Он внезапно остановился на пороге.

— Время для размышлений прошло, — произнес он. — Настало время решать.

— Я подумаю об этом, — повторил я и затем прибавил: — Если планы этой дамы не совпадут с моими, тогда планы вашего повелителя, может быть, осуществятся. Но не забывайте, священник, что он не мой повелитель.

— Вы не знаете его, — сказал он торжественно.

— Да я и не желаю знать, — возразил я.

Если б я стал описывать мельчайшие подробности всего виденного мною за полдня и полночи, что я был графом Гильомом де Сен-Мор, не хватило бы и десяти книг такого объема, как та, которую я пишу. Многое я должен пропустить; в сущности, я должен пропустить почти все: мне еще не приходилось слышать об отсрочке исполнения приговора для того, чтобы осужденный мог закончить свои записки, по крайней мере, в Калифорнии.

Париж, по которому я проезжал в этот день, был Парижем давно минувших столетий. Узкие улицы были завалены грязью и нечистотами, что было дико для меня. Но я должен пропустить это. Я должен пропустить все события, случившиеся после полудня, прогулку за стенами города, большой праздник, устроенный Гуго де Менгом, пир и попойку, в которых я принял участие. Только о конце приключения скажу я и начну с того, как я стоял, шутливо беседуя с самой Филиппой, — ах, Боже мой, как удивительно прекрасна была она! Знатная дама, да, но прежде всего, после всего и всегда — женщина.

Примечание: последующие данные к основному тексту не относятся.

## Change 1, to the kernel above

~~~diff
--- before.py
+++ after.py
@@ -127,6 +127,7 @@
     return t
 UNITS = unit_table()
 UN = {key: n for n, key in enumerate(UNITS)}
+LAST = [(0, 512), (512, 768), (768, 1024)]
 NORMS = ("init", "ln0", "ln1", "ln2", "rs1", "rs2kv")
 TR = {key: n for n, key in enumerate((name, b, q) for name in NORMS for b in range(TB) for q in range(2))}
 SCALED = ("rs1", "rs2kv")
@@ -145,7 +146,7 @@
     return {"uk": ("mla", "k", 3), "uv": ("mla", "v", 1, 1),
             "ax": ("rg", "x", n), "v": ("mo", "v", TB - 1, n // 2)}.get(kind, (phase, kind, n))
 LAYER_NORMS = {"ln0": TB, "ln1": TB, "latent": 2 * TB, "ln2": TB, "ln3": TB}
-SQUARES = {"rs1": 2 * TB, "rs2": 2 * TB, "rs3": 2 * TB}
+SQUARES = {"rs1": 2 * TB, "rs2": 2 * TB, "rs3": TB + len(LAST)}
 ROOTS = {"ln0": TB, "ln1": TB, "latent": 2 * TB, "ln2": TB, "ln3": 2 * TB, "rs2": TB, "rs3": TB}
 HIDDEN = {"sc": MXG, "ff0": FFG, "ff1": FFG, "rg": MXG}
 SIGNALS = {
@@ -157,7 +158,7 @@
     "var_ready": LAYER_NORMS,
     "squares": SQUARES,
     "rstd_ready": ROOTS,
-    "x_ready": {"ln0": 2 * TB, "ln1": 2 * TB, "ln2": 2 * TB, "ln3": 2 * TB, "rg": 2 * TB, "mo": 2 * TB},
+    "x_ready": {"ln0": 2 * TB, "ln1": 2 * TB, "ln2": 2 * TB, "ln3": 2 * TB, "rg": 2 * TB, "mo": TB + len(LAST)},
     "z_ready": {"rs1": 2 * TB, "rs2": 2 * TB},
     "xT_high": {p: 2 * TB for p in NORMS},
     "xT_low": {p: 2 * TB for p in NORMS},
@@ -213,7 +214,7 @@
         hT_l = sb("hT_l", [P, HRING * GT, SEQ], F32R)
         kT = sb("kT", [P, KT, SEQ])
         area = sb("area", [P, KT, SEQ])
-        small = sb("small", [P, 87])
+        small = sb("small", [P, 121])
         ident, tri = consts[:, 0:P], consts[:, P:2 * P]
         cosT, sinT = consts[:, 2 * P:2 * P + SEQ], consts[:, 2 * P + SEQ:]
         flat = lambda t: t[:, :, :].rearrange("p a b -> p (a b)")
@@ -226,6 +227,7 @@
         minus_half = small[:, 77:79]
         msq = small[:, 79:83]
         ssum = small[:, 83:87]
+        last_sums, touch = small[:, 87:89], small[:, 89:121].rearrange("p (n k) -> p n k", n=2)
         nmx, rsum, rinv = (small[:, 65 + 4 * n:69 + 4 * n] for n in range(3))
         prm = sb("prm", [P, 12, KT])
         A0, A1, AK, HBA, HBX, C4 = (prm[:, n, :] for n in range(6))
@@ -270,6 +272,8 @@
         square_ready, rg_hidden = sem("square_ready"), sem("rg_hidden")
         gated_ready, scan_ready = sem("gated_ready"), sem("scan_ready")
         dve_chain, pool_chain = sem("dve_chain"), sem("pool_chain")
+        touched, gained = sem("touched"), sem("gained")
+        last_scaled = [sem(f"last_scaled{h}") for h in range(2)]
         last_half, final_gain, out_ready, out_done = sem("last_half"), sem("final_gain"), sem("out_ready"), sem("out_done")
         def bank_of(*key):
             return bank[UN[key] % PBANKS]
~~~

Мы смеялись и довольно легкомысленно шутили, чему способствовало веселье окружающей нас толпы; но под этими шутками скрывалась серьезность мужчины и женщины, далеко перешагнувших за порог любви и все-таки не вполне уверенных друг в друге. Не стану описывать ее. Она была невысока, в высшей степени изящна, — но что это, я описываю ее! Короче, она была единственной женщиной на свете, созданной для меня; мало беспокоило меня, что длинная рука седого старца из Рима сможет протянуться через пол-Европы, чтобы воздвигнуть преграду между предназначенной мне женщиной и мной.

Итальянец Фортини коснулся моего плеча и прошептал:

— С вами желают говорить.

— Могут подождать, — ответил я коротко.

— Я не привык ждать, — последовал столь же короткий ответ.

Кипя негодованием, я вспомнил священника Маринелли и седого старца в Риме. Дело ясно. Что-то затевалось. Та самая длинная рука дотянулась до меня. Фортини лениво улыбался мне, пока я молчал, охваченный этими мыслями, но его улыбка была в высшей степени наглой.

В эту минуту, больше чем когда-либо, мне надлежало сохранять хладнокровие, но древний красный гнев начал бурлить во мне. Так вот что задумал священник! На этот раз он ввел в игру Фортини, выходца из Италии, не имевшего за душой ничего, кроме длинной родословной, считавшегося лучшим бойцом на шпагах за последние два десятка лет. Итак, сегодня это Фортини. Если ему не удастся исполнить приказания седого старца, назавтра мне придется иметь дело с другой шпагой, послезавтра с третьей. И может быть, после ряда неудач на этом пути мои преследователи возьмутся за другое: меня будет ждать удар кинжалом в спину или щепотка яда в вине, мясе или хлебе.

— Я занят, — сказал я. — Оставьте меня.

— У меня к вам спешное дело, — был его ответ.

Незаметно наши голоса стали громче, так что Филиппа нас услышала.

— Убирайся, итальянская собака, — сказал я. — Иди выть подальше отсюда. Я сейчас займусь тобою.

— Взошла луна, — произнес он. — Трава суха, росы нет. Там, за прудом, слева, есть открытое, тихое и уединенное место.

— Я сейчас буду к вашим услугам, — проворчал я нетерпеливо.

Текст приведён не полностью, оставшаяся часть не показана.